19. Podobno nigdy nie kłamię
Harry wraz z Hermioną, bardzo niezadowolonym Ronem i bliźniakami, żegnali się z kilkorgiem członków Zakonu.
W końcu Harry został uwolniony z ramion Remusa i mógł zacząć swobodniej oddychać.
Przewrócił oczami, skrzywił się, po czym pogłaskał smutnego, czarnego psa, który nagle się ożywił, jak jego chrześniak przestał go totalnie ignorować.
- Do zobaczenia tato, mamo! - pomachali bliźniacy Weasley. Ron natomiast spojrzał ponuro na rodziców i wszedł do pociągu, bez pożegnania.
Hermiona przytuliła wszystkich po kolei, zaczynając od pana Weasley'a, a kończąc na ponuraku.
- Harry, powinniśmy już iść. - powiedziała do czarnowłosego chłopaka, który nadal nie ruszał się z miejsca, ani o dziwo nie zabrał ręki z głowy futrzaka, nawet kiedy Hermiona przytuliła psa.
- Tak, jasne. - zabrał rękę i prawie że pobiegł do pociągu.

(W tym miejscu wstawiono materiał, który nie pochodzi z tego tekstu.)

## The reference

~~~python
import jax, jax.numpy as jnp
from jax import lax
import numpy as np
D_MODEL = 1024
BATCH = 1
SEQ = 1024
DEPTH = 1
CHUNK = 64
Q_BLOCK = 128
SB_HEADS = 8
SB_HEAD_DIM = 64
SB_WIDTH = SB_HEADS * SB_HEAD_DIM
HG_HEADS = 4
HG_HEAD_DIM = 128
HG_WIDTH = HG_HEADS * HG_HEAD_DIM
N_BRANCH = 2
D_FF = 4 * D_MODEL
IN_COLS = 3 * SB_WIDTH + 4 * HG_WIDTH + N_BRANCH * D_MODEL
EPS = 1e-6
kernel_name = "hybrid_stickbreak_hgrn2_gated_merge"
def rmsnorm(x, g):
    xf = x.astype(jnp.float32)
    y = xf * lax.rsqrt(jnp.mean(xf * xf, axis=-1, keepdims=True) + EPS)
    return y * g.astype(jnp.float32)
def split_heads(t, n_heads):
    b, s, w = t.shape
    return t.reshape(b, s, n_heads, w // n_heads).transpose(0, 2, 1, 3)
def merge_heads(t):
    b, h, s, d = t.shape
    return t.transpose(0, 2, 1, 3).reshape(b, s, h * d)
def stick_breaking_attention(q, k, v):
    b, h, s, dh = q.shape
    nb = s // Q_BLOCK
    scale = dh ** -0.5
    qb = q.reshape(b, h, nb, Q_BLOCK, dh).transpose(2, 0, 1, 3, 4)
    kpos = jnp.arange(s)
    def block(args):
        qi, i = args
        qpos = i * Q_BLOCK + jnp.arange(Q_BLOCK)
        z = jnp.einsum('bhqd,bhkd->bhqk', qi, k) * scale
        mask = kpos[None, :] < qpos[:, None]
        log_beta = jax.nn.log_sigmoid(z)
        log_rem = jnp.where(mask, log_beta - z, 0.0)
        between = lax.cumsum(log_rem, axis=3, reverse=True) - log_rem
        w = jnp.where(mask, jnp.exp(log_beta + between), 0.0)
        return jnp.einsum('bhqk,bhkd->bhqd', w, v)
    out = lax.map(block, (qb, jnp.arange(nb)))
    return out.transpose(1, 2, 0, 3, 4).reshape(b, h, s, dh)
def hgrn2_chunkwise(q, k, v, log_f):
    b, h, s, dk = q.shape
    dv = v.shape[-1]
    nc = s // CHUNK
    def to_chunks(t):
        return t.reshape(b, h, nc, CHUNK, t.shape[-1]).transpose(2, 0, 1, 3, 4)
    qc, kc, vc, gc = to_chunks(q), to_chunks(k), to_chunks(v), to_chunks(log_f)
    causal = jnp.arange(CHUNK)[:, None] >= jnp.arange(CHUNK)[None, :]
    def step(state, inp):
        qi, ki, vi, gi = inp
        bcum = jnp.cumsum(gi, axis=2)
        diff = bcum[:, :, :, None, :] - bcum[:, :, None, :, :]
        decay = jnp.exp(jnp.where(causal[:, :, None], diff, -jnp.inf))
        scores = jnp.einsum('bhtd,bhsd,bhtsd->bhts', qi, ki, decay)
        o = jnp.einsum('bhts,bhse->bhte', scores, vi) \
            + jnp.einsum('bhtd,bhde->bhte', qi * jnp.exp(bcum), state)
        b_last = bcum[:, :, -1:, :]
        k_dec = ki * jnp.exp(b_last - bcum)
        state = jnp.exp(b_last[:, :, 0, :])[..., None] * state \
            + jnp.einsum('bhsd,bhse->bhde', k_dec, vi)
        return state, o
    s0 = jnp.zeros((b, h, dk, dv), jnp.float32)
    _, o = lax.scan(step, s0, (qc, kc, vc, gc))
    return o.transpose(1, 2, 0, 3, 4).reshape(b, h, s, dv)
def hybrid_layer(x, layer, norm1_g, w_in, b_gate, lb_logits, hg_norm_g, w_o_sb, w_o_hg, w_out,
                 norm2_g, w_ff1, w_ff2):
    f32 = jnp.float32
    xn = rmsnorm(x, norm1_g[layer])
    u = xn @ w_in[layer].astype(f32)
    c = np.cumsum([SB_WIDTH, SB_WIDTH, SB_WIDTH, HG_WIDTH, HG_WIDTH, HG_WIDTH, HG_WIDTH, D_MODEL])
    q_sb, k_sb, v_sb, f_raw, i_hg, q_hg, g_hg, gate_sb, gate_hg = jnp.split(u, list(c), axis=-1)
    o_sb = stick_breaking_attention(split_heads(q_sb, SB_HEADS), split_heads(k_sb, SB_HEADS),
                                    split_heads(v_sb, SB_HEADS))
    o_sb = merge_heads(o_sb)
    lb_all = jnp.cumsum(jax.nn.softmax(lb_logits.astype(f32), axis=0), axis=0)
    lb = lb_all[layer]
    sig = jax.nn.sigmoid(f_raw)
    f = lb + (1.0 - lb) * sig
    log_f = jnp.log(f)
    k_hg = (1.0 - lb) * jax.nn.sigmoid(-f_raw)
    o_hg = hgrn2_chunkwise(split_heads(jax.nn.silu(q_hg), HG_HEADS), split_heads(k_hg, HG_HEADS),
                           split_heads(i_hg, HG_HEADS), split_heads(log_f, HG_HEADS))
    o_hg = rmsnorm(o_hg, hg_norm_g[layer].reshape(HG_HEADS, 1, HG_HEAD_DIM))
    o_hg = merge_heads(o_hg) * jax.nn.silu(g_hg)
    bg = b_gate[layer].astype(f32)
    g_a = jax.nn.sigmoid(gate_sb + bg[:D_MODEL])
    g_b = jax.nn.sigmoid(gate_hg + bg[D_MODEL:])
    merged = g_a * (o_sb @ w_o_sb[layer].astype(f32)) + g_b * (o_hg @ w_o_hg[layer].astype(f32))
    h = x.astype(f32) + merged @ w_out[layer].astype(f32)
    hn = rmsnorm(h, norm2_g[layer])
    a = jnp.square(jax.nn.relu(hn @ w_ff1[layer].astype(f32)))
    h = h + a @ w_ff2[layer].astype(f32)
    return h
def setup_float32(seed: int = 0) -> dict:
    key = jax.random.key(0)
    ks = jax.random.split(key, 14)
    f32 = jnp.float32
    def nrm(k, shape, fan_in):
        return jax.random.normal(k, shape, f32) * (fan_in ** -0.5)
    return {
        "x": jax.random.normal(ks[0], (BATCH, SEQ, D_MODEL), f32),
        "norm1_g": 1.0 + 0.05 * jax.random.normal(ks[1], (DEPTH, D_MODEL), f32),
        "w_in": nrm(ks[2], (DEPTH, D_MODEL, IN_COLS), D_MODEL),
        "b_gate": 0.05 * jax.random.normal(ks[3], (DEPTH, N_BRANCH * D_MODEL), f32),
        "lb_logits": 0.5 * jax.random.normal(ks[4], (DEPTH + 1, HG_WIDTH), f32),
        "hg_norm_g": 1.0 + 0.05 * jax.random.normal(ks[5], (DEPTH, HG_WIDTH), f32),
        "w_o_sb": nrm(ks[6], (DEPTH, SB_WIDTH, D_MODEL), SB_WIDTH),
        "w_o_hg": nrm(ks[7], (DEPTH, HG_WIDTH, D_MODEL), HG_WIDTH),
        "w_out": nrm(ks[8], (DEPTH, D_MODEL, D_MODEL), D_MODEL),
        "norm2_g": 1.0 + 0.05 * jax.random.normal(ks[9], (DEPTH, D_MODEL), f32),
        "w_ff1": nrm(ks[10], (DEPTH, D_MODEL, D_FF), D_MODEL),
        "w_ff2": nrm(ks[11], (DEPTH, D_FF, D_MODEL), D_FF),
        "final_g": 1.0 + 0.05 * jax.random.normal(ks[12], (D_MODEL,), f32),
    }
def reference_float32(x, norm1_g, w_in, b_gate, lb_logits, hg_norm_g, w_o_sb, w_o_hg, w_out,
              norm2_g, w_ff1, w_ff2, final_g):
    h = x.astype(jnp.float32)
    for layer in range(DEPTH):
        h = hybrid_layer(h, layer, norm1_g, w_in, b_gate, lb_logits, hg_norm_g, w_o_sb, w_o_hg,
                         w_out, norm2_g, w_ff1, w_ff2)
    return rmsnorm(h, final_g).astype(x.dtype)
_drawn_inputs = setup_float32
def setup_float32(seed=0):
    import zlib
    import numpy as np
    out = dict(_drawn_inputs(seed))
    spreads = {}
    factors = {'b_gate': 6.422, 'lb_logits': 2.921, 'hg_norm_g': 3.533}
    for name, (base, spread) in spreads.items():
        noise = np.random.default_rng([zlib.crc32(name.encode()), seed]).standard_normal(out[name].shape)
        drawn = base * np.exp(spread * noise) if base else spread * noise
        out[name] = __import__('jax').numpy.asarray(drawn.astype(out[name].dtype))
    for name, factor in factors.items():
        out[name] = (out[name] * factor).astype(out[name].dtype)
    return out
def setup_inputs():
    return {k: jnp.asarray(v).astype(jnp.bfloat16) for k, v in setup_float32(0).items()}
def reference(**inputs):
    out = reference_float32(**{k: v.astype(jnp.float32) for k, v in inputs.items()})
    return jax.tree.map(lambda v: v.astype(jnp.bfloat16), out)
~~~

Hermiona pokręciła z rozbawieniem głową.
- Do zobaczenia w święta. - pomachała i sama również weszła do pojazdu. Szybko znalazła przedział, w którym byli już Harry i czwórka Ślizgonów.
Stanęła nieco oszołomiona przed wejściem. Harry szybko zauważył wahanie Gryfonki. - Dwa miesiące temu wyjaśniliśmy sobie kilka rzeczy. - powiedział spokojnie.
- Uhm... Jasne. - pokiwała powoli głową, nie spuszczając wzroku z czarnowłosego chłopaka.
- Czy prefekci nie mają czasem osobnego przedziału? - rzucił Teodor, nieco krzywiąc się na obecność mugolaka.
Draco spojrzał na Ślizgona i szybko swój wzrok przeniósł na pierś Hermiony, a później swoją. Westchnął i wstał.
- Do zobaczenia w Hogwarcie. - powiedział i wyminął, nadal nieco oszołomioną Granger. - Granger idziesz? - spytał chłodno. Hermiona zamrugała i pokiwała ostrożnie głową. Odeszła od drzwi, po czym je zamknęła i podążyła za blond Ślizgonem.
- Oszołomienie nie pasuje do Hermiony. - zdecydował Harry.
- Czyli, Potter... - Pansy nieco się zawahała. Harry kiwnął głową.
- Jak jesteśmy w Hogwarcie, w pociągu, Hogsmeade, i tak dalej, nazywajcie mnie nadal po nazwisku. Jak na razie nikt nie może się dowiedzieć prawdy. - mrugnął do Parkinson, która spojrzała na niego wściekle.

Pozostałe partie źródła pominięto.